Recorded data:
◇ ◇ ◇
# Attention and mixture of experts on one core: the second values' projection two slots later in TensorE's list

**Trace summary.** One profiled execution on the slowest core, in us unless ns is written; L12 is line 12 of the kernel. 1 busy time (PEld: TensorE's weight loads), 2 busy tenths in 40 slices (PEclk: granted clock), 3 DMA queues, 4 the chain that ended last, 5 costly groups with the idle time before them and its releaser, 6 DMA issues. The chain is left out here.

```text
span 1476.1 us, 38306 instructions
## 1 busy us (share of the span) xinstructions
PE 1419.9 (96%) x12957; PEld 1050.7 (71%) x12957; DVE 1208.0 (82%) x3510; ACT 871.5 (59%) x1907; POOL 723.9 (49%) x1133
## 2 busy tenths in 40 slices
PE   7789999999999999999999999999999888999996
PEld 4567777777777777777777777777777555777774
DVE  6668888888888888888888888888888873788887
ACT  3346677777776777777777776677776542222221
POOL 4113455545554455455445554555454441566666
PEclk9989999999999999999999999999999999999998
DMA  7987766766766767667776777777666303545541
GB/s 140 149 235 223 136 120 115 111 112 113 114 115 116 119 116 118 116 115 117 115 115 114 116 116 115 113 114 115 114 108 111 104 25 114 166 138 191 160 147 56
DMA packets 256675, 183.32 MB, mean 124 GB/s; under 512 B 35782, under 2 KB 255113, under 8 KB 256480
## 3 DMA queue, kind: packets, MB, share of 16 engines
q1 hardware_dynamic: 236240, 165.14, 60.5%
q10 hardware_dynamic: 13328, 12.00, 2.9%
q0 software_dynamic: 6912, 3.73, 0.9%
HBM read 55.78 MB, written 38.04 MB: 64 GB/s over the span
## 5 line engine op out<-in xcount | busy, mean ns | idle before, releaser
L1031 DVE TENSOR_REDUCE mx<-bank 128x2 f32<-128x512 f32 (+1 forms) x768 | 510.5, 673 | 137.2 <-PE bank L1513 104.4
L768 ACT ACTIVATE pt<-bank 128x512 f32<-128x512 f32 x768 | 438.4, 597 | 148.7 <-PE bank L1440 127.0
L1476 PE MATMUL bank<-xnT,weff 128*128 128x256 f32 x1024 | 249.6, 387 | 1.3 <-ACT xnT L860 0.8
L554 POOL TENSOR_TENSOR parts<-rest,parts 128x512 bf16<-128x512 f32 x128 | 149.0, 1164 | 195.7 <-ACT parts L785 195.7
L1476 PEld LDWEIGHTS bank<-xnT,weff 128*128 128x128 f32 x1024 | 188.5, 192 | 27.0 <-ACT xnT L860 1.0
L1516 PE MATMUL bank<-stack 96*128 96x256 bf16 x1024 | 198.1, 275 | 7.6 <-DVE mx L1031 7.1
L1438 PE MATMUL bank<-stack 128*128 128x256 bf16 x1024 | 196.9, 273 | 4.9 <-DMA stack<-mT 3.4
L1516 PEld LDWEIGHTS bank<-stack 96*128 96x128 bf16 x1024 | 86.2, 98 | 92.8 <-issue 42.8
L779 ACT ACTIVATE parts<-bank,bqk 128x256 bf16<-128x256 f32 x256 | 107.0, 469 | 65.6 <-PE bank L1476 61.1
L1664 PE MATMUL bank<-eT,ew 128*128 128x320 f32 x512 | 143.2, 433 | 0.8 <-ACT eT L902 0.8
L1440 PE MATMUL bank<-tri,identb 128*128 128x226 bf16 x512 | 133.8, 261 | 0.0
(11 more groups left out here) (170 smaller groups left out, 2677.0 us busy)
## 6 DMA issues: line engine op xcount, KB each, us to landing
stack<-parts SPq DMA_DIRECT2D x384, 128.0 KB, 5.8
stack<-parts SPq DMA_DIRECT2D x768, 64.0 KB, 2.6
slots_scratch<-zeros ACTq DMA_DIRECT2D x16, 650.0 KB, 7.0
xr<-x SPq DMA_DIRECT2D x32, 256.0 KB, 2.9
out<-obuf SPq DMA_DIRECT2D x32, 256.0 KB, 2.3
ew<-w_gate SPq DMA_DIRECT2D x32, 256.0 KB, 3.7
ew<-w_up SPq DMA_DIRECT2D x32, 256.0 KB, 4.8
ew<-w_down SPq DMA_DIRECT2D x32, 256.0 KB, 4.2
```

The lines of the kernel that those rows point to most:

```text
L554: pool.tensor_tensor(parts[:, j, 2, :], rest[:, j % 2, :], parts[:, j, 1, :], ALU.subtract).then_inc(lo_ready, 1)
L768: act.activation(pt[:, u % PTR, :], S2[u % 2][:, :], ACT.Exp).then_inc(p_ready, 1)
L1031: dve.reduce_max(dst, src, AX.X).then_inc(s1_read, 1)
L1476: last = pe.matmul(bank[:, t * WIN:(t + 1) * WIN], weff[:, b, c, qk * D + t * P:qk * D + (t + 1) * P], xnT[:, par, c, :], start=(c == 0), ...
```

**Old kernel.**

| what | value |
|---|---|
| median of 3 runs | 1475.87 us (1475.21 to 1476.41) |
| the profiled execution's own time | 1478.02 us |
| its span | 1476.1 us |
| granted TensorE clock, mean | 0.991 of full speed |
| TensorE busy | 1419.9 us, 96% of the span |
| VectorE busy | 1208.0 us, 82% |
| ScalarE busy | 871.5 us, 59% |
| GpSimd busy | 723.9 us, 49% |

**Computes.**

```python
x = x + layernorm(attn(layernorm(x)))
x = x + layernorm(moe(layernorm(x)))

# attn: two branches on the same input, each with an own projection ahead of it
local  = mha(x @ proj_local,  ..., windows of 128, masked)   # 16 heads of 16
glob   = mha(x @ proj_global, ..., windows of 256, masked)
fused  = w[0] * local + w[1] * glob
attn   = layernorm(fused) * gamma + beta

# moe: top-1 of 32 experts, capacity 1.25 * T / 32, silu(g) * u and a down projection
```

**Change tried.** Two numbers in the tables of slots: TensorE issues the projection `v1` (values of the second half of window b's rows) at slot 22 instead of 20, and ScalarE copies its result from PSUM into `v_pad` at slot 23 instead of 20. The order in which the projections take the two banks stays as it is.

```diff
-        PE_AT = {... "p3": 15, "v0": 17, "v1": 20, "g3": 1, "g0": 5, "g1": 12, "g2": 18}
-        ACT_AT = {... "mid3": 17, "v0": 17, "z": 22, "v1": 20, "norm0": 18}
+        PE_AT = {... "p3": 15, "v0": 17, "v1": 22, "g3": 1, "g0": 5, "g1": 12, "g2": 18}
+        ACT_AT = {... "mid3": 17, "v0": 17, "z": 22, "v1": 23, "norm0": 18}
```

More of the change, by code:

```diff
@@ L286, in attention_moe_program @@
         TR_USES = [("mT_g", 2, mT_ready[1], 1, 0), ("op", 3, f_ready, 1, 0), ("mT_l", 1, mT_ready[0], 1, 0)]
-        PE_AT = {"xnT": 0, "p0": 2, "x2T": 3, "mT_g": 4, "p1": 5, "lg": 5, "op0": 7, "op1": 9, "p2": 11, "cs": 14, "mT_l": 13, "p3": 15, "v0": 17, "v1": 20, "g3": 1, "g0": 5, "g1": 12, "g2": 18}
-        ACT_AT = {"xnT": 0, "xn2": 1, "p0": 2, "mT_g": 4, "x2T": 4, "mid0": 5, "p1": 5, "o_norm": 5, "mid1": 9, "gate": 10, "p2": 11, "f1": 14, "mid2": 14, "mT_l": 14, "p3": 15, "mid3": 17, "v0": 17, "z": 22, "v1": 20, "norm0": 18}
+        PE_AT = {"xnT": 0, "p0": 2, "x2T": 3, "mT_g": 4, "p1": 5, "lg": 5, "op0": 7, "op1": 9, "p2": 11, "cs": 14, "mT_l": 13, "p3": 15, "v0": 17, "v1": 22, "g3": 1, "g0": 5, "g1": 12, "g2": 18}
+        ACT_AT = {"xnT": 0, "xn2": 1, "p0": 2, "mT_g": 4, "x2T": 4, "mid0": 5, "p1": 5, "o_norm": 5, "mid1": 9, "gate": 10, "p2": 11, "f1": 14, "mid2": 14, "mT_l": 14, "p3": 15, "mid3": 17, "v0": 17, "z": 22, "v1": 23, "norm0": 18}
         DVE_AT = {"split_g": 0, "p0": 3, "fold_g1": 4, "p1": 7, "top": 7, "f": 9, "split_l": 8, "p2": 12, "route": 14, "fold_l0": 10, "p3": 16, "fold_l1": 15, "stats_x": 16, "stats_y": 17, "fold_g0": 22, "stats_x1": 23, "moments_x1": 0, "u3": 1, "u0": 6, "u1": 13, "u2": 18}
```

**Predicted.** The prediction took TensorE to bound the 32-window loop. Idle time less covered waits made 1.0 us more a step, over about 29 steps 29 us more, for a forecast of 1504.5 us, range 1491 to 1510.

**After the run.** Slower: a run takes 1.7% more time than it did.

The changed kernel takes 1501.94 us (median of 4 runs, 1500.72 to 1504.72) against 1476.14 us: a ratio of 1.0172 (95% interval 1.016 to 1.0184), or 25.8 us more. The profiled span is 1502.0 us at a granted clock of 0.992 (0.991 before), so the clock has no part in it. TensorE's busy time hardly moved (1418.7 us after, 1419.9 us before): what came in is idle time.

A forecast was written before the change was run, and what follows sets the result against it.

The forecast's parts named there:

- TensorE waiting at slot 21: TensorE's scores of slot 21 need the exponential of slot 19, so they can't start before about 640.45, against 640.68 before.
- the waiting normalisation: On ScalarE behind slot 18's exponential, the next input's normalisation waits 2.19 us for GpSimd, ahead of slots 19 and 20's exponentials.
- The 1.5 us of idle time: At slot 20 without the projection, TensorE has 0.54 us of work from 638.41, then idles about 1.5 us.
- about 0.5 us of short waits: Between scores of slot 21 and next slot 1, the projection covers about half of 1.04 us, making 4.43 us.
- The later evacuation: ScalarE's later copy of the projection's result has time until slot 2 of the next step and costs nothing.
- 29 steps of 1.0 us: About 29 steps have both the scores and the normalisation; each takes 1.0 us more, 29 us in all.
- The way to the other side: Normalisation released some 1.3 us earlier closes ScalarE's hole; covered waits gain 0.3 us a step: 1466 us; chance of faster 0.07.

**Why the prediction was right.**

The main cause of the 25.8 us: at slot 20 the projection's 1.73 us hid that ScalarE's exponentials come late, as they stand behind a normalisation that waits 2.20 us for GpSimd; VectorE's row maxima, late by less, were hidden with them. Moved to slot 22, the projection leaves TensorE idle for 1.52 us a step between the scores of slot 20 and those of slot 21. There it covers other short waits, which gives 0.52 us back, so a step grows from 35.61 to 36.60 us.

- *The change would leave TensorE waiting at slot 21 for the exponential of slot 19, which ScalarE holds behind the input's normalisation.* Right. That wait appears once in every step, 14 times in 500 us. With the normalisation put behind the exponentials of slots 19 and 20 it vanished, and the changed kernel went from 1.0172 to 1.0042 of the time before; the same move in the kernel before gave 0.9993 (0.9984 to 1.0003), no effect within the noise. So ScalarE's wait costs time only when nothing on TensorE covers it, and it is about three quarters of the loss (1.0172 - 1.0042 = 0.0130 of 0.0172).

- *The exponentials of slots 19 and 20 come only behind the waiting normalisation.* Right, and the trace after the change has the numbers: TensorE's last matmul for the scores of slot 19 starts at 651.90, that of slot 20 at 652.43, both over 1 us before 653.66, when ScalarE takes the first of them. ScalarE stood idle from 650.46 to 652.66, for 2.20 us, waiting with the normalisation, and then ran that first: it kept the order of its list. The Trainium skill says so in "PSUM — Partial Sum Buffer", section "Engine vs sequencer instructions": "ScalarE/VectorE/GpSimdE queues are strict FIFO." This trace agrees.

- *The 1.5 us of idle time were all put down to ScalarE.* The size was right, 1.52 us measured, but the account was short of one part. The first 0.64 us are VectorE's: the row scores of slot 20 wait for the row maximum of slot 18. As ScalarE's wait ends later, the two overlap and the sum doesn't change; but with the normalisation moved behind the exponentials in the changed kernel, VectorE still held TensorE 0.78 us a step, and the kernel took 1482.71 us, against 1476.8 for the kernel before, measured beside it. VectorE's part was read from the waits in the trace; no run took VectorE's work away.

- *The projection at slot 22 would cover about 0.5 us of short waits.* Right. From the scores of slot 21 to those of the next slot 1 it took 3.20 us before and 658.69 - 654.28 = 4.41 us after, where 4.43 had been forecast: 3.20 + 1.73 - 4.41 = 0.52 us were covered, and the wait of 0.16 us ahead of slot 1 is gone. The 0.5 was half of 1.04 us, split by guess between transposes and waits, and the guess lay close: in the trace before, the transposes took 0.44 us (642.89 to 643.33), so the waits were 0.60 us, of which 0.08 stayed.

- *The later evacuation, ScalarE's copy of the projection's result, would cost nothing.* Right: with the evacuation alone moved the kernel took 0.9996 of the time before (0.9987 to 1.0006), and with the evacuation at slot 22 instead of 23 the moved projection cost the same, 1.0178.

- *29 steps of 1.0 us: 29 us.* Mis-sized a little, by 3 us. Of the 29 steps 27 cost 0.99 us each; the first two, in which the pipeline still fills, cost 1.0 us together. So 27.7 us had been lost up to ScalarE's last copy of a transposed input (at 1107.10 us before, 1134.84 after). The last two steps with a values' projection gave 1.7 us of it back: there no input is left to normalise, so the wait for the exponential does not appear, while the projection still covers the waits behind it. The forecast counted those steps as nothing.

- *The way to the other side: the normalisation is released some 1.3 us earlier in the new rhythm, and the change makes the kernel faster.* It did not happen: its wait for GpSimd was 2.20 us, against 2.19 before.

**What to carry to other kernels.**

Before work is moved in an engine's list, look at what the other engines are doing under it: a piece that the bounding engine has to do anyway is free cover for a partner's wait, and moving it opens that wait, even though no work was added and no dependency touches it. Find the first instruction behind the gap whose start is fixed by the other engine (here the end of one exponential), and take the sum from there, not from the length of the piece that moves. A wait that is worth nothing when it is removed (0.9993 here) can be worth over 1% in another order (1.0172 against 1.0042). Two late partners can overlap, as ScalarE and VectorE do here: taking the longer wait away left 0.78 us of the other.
◇ ◇ ◇
» REQUIRED ACTION
Report, with no additional words, how many lines in the records above contain the word "half".

» RESULT BELOW
3